The origins of her future career as a spy are seeded in her father’s response to this childhood tragedy. He teaches her how to read the London Times, telling his eight-year-old daughter that, “You have to understand the forces that took her. It will seem less scary if you do.”

Fox takes this lesson to heart and spends the next two decades of her life driven to achieve that impossible dream of understanding, first taking the cash her mother gives her for a prom dress and using it to spend the year after her high school graduation in Thailand and Burma. There she works for an underground newspaper, prompting clandestine meetings in secret locations, and a trip to Rangoon pretending to be a businessman’s wife in order to video imprisoned dissident Aung San Suu Kyi. After a harrowing interrogation and brief detention by the military junta, she and her “husband” are able to smuggle the footage out of Burma.

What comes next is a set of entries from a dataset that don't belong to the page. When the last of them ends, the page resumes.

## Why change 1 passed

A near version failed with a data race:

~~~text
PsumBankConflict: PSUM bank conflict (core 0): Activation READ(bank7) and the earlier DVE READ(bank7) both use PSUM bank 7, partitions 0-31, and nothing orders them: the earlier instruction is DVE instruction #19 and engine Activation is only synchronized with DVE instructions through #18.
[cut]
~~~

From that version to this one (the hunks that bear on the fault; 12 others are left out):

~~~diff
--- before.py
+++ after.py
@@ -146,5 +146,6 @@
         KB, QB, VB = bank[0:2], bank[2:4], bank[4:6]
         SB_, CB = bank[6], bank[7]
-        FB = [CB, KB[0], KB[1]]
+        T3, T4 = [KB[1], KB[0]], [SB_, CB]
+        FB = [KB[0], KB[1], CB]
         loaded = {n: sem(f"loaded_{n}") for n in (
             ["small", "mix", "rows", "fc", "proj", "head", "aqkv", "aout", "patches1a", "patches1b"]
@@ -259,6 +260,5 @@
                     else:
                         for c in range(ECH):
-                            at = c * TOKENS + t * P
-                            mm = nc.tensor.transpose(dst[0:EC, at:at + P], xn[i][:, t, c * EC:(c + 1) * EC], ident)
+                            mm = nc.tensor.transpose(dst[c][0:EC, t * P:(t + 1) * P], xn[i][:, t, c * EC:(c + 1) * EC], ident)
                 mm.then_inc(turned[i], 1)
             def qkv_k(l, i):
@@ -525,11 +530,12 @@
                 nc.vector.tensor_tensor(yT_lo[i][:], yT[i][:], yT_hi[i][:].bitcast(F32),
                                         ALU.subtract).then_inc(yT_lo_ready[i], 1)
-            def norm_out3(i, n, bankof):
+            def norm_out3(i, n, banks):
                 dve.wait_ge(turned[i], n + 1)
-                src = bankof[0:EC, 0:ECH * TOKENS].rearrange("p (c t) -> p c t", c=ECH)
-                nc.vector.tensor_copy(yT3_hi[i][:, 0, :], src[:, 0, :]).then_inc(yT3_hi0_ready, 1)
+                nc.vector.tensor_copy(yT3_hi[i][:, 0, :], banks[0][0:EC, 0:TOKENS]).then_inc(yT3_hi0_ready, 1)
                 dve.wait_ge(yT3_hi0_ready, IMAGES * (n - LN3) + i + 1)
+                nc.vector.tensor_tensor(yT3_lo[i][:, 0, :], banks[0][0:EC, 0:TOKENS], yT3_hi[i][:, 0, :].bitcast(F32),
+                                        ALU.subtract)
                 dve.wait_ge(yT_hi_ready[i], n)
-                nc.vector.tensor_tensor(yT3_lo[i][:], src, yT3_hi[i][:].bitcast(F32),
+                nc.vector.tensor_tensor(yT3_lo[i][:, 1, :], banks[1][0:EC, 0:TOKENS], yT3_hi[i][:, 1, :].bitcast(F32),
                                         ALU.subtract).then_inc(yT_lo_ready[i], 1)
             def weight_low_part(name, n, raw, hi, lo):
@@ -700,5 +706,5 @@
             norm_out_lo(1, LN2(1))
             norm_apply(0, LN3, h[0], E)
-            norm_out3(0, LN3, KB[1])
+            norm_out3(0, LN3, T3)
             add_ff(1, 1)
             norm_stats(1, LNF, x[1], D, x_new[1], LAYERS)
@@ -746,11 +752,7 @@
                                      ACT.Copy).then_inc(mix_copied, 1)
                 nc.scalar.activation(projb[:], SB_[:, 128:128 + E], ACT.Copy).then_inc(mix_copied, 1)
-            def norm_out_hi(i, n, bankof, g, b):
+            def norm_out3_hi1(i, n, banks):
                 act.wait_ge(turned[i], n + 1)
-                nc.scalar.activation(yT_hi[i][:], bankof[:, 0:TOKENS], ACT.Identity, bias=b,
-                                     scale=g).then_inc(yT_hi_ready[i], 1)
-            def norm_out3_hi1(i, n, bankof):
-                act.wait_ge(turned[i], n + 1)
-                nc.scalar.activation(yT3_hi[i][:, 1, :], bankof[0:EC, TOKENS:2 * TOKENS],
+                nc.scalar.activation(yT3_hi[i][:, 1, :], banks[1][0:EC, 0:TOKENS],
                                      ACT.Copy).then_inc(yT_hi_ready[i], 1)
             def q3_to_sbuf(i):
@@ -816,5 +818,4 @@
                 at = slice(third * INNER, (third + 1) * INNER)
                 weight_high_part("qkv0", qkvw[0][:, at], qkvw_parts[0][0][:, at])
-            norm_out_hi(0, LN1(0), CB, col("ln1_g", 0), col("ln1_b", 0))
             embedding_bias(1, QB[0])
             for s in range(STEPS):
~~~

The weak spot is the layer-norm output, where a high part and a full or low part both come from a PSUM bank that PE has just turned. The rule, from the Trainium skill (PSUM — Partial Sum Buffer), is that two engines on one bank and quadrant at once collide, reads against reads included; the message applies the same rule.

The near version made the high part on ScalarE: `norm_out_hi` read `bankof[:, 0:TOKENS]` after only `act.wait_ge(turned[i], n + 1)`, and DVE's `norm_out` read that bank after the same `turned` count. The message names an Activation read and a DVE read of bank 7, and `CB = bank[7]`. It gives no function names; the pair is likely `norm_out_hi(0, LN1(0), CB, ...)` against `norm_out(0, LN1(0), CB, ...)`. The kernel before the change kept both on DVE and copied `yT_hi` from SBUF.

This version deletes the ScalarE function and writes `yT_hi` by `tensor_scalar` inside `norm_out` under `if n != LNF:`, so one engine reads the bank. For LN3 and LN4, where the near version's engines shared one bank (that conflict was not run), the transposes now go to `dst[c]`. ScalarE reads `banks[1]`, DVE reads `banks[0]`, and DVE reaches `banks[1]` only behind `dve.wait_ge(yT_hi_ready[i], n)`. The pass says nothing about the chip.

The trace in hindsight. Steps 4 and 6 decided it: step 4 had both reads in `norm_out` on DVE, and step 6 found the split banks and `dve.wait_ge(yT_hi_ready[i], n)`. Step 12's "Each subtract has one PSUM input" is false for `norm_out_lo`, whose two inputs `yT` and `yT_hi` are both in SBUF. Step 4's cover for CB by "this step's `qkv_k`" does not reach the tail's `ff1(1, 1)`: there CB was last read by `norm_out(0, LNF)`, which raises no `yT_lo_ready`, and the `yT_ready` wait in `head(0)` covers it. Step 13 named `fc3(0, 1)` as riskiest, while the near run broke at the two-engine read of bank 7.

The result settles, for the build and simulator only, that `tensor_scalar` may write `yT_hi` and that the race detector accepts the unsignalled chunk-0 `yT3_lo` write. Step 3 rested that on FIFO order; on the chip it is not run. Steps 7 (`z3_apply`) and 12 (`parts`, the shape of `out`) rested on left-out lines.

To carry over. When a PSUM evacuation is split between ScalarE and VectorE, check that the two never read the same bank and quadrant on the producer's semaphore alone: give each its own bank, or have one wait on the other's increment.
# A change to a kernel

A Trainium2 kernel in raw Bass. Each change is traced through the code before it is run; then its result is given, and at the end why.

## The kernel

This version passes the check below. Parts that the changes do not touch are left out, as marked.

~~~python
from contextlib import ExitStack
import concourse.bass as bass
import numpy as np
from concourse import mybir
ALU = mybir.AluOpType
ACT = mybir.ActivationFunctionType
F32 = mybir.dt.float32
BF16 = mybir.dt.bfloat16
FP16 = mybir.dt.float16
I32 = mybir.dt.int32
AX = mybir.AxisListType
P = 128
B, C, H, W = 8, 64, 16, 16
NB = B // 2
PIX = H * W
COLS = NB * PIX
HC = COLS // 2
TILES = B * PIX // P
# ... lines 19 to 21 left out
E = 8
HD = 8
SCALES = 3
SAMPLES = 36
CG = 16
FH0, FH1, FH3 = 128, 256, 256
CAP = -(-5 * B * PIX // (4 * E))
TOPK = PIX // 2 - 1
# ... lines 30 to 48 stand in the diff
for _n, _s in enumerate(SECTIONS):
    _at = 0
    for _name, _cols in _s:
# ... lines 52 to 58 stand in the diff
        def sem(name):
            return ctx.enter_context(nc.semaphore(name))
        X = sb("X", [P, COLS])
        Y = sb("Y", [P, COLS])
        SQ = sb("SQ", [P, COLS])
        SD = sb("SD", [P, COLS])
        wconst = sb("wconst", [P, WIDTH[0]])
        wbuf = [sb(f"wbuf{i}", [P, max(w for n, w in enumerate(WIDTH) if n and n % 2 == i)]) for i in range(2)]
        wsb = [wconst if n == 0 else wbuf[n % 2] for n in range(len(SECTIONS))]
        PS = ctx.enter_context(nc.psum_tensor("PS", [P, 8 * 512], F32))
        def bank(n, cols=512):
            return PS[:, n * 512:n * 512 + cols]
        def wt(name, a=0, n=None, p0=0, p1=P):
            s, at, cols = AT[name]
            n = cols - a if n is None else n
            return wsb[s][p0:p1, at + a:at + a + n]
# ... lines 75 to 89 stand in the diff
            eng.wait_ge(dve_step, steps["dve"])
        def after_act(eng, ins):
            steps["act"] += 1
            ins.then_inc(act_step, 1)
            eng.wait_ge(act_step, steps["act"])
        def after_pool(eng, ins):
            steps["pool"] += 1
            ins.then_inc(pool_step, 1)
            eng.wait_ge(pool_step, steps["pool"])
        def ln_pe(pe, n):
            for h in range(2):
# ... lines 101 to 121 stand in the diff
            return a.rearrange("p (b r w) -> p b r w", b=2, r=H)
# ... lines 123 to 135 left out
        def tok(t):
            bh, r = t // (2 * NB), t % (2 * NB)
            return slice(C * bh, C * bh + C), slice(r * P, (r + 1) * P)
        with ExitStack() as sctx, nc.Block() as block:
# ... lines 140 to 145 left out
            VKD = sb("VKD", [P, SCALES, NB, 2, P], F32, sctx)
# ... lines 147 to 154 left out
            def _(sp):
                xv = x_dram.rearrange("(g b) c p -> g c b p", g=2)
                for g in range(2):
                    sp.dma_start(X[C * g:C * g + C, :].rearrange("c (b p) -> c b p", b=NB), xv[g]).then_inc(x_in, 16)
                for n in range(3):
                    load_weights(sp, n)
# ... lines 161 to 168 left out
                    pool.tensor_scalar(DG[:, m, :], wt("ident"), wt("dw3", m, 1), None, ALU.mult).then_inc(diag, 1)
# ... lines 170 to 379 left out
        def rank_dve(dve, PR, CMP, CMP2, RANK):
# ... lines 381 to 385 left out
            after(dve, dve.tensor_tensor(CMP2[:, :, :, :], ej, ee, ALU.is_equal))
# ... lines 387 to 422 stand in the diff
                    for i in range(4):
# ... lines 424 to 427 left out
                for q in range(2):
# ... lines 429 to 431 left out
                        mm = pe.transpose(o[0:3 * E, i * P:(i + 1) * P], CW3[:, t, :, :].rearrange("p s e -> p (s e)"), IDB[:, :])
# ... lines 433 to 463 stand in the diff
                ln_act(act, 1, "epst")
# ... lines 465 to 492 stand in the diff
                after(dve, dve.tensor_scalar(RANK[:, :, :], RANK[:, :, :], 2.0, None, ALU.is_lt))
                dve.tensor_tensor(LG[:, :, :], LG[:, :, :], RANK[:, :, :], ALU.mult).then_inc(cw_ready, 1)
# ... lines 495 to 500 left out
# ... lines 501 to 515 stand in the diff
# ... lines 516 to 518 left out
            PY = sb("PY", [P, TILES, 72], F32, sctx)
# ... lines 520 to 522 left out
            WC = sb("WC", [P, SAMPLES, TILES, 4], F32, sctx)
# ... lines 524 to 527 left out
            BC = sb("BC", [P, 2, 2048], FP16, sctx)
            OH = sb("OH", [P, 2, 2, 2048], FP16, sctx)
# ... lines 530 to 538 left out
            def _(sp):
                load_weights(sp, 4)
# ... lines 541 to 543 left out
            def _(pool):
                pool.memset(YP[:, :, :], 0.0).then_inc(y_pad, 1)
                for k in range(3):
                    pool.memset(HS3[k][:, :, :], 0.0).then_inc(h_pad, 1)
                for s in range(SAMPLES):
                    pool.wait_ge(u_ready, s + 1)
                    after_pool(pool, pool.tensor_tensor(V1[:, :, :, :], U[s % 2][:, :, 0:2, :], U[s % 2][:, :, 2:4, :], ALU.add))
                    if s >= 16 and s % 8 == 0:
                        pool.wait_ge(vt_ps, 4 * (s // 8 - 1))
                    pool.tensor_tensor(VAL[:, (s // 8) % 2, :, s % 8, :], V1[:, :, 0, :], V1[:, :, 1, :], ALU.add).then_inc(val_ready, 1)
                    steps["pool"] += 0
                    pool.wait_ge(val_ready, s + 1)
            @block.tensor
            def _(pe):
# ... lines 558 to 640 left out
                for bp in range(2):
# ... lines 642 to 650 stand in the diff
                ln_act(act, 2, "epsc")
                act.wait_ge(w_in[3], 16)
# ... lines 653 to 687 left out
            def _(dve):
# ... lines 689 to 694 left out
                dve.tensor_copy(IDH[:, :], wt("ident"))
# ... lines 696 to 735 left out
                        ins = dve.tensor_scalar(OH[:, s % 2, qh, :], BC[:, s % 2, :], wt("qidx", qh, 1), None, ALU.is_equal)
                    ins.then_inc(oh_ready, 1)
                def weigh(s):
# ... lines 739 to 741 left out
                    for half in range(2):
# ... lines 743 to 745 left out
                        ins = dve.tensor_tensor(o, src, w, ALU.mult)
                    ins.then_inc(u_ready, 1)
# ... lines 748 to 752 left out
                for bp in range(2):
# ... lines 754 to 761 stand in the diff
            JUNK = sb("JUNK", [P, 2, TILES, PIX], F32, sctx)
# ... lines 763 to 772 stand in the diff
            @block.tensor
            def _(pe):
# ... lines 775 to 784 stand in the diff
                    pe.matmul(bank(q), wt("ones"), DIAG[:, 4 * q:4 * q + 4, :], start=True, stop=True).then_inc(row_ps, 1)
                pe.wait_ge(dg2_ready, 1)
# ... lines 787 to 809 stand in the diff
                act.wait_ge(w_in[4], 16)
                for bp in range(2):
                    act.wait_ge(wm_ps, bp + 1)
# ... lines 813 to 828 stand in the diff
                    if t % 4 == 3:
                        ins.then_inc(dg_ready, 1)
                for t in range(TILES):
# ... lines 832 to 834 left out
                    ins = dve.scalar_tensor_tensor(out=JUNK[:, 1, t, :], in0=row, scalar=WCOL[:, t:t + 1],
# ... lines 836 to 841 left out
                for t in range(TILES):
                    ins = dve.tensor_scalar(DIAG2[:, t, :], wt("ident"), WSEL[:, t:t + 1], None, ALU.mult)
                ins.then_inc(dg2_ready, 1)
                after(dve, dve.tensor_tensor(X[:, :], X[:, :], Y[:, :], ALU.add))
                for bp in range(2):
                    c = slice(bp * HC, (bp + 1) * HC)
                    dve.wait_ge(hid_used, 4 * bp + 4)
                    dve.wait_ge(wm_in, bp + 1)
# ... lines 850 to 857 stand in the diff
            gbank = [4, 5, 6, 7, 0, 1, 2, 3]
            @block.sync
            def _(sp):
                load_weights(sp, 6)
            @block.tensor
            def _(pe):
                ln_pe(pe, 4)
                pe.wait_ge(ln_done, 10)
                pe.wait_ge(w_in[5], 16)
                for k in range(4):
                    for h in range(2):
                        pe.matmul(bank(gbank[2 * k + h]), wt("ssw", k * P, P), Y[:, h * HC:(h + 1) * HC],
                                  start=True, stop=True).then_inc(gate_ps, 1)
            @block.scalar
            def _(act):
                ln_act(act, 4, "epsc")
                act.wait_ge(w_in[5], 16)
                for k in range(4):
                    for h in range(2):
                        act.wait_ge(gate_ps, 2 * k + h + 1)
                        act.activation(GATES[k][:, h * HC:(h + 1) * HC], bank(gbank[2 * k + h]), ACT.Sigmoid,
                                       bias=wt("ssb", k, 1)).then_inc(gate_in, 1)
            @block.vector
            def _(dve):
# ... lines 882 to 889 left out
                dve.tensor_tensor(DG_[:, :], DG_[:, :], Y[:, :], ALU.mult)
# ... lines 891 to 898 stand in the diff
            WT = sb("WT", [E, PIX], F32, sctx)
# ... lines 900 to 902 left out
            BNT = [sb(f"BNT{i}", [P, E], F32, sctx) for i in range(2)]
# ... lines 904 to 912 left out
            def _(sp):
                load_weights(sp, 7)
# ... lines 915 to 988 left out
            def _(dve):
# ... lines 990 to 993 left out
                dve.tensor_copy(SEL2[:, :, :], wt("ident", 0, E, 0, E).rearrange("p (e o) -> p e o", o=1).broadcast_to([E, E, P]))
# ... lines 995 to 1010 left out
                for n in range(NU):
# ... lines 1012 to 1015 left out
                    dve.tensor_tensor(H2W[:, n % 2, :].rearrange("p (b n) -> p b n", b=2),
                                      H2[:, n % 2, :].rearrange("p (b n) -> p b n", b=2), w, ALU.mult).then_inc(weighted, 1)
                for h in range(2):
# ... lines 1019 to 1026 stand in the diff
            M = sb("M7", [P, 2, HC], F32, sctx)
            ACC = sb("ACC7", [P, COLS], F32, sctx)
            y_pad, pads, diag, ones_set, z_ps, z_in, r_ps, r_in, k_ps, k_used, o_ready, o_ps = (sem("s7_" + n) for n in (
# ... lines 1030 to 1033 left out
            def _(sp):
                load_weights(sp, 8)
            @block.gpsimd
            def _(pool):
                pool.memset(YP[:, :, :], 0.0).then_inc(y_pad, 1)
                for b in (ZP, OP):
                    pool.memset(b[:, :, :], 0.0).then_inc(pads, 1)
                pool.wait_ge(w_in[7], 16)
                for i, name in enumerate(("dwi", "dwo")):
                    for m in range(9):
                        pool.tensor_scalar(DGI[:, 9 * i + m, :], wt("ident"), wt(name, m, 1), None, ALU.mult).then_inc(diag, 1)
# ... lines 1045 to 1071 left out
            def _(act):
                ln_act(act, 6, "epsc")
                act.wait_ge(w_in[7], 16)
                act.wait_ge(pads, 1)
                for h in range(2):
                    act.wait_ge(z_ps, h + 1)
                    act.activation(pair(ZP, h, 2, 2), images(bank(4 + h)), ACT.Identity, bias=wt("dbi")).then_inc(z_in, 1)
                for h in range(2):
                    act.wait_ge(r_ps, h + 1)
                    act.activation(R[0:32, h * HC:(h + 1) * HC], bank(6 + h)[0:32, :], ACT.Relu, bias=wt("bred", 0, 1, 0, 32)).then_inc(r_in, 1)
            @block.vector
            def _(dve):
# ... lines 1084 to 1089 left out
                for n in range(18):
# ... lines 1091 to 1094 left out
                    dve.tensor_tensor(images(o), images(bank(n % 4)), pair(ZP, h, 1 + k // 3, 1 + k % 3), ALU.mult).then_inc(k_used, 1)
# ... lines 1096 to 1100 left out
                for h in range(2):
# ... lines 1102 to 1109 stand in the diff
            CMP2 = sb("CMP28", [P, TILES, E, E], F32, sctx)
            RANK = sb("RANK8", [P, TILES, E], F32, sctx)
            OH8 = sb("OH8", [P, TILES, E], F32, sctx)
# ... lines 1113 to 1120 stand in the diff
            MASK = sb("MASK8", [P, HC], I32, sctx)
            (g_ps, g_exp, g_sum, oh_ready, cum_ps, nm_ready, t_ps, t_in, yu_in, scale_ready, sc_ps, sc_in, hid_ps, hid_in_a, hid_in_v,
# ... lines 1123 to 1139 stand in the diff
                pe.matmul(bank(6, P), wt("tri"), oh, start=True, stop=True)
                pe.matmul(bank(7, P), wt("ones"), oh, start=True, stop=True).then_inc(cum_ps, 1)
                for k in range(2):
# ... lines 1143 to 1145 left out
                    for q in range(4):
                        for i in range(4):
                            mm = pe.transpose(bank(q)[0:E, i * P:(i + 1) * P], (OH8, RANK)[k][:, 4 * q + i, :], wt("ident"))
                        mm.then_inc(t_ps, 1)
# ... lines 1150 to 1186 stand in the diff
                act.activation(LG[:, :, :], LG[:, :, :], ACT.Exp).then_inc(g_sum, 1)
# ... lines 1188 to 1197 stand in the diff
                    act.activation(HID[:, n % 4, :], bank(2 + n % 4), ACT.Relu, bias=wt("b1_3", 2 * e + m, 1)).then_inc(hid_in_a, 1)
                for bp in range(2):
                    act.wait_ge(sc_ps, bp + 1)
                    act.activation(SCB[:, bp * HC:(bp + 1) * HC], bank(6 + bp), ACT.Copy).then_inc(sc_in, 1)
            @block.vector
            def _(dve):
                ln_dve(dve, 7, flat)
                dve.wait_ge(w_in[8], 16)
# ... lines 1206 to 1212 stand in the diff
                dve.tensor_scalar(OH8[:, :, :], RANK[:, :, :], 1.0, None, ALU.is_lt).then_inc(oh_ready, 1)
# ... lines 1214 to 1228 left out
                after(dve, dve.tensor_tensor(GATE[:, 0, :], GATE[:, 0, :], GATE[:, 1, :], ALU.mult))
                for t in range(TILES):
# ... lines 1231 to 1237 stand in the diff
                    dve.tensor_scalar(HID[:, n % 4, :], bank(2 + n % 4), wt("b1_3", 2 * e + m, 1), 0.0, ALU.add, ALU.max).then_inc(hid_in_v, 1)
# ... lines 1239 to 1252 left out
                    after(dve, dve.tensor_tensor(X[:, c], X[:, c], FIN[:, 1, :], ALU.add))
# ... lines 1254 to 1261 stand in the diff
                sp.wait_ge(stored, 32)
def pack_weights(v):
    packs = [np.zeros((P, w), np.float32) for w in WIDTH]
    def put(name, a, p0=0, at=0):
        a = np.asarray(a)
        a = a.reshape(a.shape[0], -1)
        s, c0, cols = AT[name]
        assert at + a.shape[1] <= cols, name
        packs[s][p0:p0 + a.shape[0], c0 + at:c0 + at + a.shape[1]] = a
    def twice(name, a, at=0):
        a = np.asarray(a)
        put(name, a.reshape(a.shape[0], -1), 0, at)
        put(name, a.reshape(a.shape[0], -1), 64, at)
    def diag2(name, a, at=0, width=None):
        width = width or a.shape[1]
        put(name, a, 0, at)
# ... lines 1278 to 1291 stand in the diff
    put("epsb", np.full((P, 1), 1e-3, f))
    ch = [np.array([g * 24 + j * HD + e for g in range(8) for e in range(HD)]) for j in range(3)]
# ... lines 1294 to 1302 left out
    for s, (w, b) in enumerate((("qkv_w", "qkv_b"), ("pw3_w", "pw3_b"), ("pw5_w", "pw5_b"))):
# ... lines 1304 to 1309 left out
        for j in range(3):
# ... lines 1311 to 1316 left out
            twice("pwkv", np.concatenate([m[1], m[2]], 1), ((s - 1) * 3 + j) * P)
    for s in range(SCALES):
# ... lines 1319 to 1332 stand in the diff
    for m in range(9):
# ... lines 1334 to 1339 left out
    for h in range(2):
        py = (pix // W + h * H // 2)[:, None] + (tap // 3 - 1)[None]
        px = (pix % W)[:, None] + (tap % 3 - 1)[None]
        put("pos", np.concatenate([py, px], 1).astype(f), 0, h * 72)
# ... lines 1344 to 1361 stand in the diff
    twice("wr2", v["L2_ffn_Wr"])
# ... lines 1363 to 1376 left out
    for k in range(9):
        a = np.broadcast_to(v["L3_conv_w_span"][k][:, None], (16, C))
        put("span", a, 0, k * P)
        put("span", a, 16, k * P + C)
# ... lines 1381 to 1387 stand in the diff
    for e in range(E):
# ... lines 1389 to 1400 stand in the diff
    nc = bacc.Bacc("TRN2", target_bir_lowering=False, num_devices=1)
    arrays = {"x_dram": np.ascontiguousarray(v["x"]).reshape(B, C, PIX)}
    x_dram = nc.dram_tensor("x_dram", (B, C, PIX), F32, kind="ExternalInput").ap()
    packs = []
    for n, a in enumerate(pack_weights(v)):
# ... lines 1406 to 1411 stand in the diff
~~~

All that before she even begins university at Oxford, followed by grad school at Georgetown’s School of Foreign Service where she’s recruited by the CIA. Without disclosing any classified information, Fox provides an entertaining account of her training, including the kind of tradecraft that most readers are used to only seeing in movies. But what is truly riveting is the emotional rollercoaster that comes with working as an analyst, privy to the truth behind a multitude of impending threats, and then later as an officer with a non-official cover.

During this time, she is married, twice. The first is a short-term relationship that seemed easier to enter into rather than to explain her secret, second life to her boyfriend—mirroring her parents’ own marriage and the secrets it contained—and which quickly falls apart, wrecked by Fox’s deceptions.

The second marriage is almost forced upon her by the CIA when they want to send her on a long-term mission, which would mean either leaving her fellow-CIA partner behind for six years or bringing him along. They decide not only to get married, but despite being deployed overseas with little to no backup other than a covert communication device, to also have a child.

The middle part of Fox’s memoir will touch any mother’s heart. She seems in constant motion, flying from one assignation to another, all while breastfeeding and cradling her child in a swath against her chest, even making use of special concealment caches in her daughter’s diapers. She loves her baby, so much so that she convinces herself that taking the baby with her on missions to meet arms dealers and potential terrorists is the best way to protect the baby. But she also recognizes that even at such a young age Fox and her husband’s lives of deception have impacted the baby who refuses to make eye contact with Fox while she’s lying—which is constantly. “The harder I try, the more diligently my daughter avoids locking windows and granting me access to her soul.”

The greatest lessons to be learned from Fox’s experiences are the power of humanity to overcome the most hardened extremist’s heart—a weapon more effective than any military might. Fox repeatedly bridges chasms of religion, nationalism, and ideology with simple human gestures: reminding an arms dealer that working with her will help protect his grandchildren, sharing an asthma remedy with an al Qa’ida leader, asking the Chinese spy charged with reporting Fox’s family’s every move if she ever gets scared—and getting and giving an honest answer in return.

The price of a decade working undercover is evident as Fox’s second marriage fails, and she decides to leave the CIA. Perhaps she might have suffered less psychic trauma in her chosen field if she’d remembered the words her father told her when she was a child, after the suicide of her aunt: “I was so busy pretending I was okay, I forgot to check whether everyone else was.”

Life Undercover reveals the rewards that serving the country provide as well as the toll this service extracts with an intimate and compelling portrait of a woman who literally comes of age in the CIA.